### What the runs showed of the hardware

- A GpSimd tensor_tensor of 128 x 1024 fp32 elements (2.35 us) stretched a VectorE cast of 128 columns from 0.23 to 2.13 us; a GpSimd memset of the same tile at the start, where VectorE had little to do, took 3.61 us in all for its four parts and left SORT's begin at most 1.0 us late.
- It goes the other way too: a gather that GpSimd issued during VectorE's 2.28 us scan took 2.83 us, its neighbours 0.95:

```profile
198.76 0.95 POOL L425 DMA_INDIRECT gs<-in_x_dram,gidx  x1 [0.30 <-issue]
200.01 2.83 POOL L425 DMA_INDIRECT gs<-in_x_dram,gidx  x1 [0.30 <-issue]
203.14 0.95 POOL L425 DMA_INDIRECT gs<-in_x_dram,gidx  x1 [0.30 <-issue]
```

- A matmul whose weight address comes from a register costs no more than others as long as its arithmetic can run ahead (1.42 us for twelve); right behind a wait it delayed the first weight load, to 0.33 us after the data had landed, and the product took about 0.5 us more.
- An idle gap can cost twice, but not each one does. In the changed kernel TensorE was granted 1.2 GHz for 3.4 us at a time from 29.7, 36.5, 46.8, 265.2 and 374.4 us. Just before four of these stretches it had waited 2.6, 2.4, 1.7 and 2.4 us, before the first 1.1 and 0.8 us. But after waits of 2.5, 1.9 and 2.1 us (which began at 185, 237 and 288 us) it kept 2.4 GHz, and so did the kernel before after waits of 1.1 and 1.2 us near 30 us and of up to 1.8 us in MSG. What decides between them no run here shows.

++++++

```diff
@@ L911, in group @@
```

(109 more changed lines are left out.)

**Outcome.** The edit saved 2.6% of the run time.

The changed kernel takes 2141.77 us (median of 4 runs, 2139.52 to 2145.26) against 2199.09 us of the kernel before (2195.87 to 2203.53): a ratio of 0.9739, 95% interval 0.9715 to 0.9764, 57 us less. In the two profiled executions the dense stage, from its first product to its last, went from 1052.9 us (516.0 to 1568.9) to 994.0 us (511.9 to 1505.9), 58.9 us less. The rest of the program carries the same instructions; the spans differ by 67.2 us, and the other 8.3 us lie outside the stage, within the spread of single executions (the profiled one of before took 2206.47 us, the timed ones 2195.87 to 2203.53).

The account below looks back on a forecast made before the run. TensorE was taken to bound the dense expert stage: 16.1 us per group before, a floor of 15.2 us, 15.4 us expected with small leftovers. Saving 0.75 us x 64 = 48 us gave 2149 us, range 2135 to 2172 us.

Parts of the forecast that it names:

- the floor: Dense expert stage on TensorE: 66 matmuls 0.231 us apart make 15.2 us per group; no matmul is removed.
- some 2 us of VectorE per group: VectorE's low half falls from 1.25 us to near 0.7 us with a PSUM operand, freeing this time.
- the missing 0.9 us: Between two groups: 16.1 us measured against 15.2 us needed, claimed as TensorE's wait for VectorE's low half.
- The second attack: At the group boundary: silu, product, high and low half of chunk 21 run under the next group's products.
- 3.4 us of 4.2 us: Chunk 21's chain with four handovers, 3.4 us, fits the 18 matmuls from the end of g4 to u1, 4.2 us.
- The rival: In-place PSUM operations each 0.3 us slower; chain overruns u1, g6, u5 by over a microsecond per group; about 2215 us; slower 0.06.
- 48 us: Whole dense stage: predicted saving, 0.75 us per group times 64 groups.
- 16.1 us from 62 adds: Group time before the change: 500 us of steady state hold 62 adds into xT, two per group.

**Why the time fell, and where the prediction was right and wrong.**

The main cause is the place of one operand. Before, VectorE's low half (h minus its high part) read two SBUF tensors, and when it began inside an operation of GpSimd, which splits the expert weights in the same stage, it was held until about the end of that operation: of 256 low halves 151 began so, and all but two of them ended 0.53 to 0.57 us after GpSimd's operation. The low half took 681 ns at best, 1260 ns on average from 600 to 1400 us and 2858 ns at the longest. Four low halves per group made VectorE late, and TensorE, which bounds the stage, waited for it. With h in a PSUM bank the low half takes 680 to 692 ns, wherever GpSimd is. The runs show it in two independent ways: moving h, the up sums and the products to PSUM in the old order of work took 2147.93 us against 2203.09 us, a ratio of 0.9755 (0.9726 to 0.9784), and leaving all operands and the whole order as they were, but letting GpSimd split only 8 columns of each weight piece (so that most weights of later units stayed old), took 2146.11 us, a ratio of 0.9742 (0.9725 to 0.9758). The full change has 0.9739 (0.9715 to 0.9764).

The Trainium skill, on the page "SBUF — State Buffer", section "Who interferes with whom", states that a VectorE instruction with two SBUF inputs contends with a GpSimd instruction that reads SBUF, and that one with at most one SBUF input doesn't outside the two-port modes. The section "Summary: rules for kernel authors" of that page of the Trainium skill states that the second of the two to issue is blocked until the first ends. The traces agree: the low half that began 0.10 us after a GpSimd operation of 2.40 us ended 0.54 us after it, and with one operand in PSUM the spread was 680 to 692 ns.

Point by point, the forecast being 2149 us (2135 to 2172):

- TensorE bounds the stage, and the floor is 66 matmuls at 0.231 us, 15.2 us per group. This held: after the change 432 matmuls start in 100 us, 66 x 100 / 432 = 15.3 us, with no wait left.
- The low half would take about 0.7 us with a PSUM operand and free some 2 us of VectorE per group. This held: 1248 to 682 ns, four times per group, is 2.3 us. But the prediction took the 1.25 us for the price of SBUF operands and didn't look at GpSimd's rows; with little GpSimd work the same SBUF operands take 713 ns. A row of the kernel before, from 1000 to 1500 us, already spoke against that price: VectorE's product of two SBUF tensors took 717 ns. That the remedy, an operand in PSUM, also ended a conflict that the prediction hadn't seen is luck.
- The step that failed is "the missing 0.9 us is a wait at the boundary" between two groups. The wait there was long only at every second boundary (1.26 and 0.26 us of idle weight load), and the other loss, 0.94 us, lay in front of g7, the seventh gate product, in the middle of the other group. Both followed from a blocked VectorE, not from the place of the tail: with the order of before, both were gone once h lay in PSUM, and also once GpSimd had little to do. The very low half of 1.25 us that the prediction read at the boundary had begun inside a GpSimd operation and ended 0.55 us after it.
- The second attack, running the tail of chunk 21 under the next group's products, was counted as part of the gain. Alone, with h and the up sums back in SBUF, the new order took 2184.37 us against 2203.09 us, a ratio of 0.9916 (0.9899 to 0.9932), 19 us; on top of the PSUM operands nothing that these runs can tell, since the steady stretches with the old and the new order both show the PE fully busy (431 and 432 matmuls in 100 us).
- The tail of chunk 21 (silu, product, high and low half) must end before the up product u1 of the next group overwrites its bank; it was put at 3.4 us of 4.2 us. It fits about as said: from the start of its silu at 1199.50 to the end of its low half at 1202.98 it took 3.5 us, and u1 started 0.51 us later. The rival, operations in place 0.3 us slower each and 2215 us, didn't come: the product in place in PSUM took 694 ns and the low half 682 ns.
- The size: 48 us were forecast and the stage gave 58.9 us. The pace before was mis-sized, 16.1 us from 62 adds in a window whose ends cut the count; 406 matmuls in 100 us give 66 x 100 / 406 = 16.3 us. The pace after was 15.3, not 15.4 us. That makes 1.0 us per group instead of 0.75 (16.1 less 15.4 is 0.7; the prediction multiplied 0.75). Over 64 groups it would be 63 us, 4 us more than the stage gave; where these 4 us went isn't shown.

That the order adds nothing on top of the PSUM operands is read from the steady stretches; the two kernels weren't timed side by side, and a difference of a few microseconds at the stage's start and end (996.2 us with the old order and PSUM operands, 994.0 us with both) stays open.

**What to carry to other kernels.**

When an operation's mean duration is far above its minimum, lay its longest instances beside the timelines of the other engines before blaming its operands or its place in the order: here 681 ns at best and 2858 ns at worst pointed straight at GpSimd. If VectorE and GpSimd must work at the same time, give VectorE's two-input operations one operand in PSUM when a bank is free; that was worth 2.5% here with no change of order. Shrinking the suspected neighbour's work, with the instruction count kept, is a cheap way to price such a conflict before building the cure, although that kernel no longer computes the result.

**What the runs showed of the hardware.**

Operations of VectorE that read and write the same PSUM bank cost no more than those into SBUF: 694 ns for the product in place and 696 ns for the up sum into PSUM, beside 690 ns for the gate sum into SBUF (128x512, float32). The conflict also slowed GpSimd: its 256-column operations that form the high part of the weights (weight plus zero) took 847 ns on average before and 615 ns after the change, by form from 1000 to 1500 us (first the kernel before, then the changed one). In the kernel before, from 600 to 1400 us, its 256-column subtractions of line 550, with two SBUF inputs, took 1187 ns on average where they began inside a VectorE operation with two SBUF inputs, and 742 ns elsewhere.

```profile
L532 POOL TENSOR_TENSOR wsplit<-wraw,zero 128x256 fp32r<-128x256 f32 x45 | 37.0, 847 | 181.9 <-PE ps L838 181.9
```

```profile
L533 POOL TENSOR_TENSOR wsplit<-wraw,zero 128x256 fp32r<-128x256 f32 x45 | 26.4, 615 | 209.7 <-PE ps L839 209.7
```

++++++

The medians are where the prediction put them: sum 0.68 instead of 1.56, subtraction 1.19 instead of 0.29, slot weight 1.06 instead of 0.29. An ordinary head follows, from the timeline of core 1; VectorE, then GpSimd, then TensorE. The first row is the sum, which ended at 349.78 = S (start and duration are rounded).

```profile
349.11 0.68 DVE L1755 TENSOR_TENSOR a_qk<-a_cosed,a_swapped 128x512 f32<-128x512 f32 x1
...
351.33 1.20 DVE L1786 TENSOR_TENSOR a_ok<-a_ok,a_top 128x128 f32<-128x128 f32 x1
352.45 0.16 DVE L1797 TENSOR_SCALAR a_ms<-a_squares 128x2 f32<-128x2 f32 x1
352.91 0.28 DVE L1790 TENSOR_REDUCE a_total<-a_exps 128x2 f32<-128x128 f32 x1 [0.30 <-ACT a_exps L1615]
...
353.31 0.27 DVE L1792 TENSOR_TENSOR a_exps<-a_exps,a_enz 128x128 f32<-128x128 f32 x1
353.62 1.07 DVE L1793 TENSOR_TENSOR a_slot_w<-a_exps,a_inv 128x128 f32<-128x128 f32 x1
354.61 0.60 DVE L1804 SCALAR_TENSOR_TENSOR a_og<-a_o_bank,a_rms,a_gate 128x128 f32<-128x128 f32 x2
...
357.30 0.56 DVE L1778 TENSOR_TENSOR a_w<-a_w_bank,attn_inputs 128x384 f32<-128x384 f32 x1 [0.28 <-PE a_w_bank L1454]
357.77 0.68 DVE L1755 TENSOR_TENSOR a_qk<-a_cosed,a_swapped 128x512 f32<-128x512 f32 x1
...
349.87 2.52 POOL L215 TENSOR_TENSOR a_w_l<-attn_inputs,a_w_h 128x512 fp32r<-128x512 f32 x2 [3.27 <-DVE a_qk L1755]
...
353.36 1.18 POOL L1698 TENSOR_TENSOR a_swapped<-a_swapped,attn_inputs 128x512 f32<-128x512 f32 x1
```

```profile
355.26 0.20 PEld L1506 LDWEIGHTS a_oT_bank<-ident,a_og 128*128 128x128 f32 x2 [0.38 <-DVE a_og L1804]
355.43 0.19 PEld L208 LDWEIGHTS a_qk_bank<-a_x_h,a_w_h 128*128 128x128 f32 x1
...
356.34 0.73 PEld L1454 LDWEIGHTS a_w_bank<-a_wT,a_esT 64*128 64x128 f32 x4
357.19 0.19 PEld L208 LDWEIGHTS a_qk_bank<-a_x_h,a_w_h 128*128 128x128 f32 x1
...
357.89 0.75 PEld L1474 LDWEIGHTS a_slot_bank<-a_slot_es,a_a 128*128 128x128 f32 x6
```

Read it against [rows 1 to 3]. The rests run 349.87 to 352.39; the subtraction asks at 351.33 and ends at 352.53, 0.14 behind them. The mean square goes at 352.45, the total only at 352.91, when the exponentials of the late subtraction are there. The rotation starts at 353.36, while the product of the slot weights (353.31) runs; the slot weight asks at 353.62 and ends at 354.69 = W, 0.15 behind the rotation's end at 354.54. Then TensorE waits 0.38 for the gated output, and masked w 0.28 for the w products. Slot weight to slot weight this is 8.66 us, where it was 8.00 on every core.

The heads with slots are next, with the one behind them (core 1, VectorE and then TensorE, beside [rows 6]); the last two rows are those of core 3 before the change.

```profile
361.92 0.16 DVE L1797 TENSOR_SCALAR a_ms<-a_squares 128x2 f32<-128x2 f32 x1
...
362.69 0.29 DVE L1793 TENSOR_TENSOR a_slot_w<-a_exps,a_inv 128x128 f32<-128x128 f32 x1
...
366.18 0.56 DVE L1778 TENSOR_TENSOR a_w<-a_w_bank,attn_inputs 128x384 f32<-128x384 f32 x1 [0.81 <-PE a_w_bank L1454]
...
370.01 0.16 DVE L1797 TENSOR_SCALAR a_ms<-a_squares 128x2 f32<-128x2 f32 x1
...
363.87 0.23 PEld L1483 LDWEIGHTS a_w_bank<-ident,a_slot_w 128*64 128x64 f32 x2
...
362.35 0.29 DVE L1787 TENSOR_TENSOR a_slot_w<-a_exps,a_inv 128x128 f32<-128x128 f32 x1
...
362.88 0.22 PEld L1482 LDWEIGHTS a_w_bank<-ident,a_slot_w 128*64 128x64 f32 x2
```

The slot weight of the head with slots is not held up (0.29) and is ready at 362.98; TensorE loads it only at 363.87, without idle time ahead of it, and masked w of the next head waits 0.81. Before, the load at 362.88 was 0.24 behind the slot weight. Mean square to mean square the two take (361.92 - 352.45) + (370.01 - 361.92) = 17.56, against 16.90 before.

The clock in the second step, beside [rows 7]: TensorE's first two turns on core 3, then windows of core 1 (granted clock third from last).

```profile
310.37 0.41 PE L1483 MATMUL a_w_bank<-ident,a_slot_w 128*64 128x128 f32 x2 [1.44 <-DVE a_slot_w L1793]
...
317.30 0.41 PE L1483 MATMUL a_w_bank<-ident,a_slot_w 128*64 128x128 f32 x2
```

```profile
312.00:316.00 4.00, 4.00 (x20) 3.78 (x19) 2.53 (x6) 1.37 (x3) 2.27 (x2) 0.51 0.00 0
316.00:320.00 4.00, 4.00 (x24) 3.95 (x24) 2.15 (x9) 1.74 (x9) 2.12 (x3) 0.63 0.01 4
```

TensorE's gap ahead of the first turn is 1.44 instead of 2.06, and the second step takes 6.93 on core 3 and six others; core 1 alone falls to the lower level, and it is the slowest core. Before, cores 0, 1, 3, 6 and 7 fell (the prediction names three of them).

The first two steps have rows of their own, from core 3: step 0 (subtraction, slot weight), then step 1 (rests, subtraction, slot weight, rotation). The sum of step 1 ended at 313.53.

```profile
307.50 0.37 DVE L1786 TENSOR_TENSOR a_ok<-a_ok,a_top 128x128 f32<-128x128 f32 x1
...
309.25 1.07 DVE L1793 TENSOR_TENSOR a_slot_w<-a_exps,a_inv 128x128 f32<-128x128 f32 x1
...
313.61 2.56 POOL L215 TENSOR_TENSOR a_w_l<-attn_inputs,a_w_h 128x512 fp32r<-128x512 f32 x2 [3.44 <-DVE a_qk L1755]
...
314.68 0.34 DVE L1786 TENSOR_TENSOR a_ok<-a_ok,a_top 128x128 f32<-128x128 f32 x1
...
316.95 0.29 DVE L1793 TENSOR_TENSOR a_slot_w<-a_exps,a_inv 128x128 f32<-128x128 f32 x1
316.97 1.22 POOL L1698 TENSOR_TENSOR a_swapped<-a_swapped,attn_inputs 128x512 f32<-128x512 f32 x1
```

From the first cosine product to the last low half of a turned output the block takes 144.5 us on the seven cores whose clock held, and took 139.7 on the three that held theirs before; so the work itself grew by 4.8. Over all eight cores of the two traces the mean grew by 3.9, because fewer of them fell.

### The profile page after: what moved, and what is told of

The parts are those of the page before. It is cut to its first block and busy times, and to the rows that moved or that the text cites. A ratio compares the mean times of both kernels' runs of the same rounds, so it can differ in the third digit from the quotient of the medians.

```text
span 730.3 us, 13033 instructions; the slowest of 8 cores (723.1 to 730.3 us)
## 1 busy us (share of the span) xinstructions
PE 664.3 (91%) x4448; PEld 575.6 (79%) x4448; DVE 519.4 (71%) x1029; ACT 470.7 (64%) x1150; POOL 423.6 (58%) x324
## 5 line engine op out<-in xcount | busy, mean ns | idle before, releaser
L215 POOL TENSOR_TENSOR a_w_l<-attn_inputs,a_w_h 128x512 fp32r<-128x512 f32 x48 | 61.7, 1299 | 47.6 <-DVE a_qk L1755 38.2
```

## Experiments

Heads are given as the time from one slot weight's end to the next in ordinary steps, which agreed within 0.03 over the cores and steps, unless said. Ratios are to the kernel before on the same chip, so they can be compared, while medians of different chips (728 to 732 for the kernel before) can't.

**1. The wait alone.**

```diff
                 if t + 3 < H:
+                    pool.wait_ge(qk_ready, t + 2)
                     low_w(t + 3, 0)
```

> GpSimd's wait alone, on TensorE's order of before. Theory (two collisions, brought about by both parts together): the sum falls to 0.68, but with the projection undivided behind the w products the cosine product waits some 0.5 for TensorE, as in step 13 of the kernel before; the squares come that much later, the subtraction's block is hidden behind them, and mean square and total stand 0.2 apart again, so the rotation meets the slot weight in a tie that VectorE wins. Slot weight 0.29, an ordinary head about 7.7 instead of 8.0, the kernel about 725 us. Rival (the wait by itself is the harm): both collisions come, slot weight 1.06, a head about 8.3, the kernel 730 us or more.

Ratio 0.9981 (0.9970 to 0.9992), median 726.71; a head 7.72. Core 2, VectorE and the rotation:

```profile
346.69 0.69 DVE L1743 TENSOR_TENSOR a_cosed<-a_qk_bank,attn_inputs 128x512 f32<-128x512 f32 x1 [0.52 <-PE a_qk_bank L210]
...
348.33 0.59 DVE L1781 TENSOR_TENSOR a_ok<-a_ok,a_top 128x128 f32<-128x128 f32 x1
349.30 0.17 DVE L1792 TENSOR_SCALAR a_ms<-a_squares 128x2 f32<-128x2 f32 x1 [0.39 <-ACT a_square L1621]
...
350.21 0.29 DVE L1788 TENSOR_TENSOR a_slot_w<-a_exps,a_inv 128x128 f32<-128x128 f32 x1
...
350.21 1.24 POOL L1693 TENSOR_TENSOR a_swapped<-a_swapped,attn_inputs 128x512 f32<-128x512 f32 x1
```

++++++

WORK ITEM:
The answer must consist of each line from the entries that contains the string "missing".

RESULT FOR THIS EXERCISE:
- the missing 0.9 us: Between two groups: 16.1 us measured against 15.2 us needed, claimed as TensorE's wait for VectorE's low half.
- The step that failed is "the missing 0.9 us is a wait at the boundary" between two groups. The wait there was long only at every second boundary (1.26 and 0.26 us of idle weight load), and the other loss, 0.94 us, lay in front of g7, the seventh gate product, in the middle of the other group. Both followed from a blocked VectorE, not from the place of the tail: with the order of before, both were gone once h lay in PSUM, and also once GpSimd had little to do. The very low half of 1.25 us that the prediction read at the boundary had begun inside a GpSimd operation and ended 0.55 us after it.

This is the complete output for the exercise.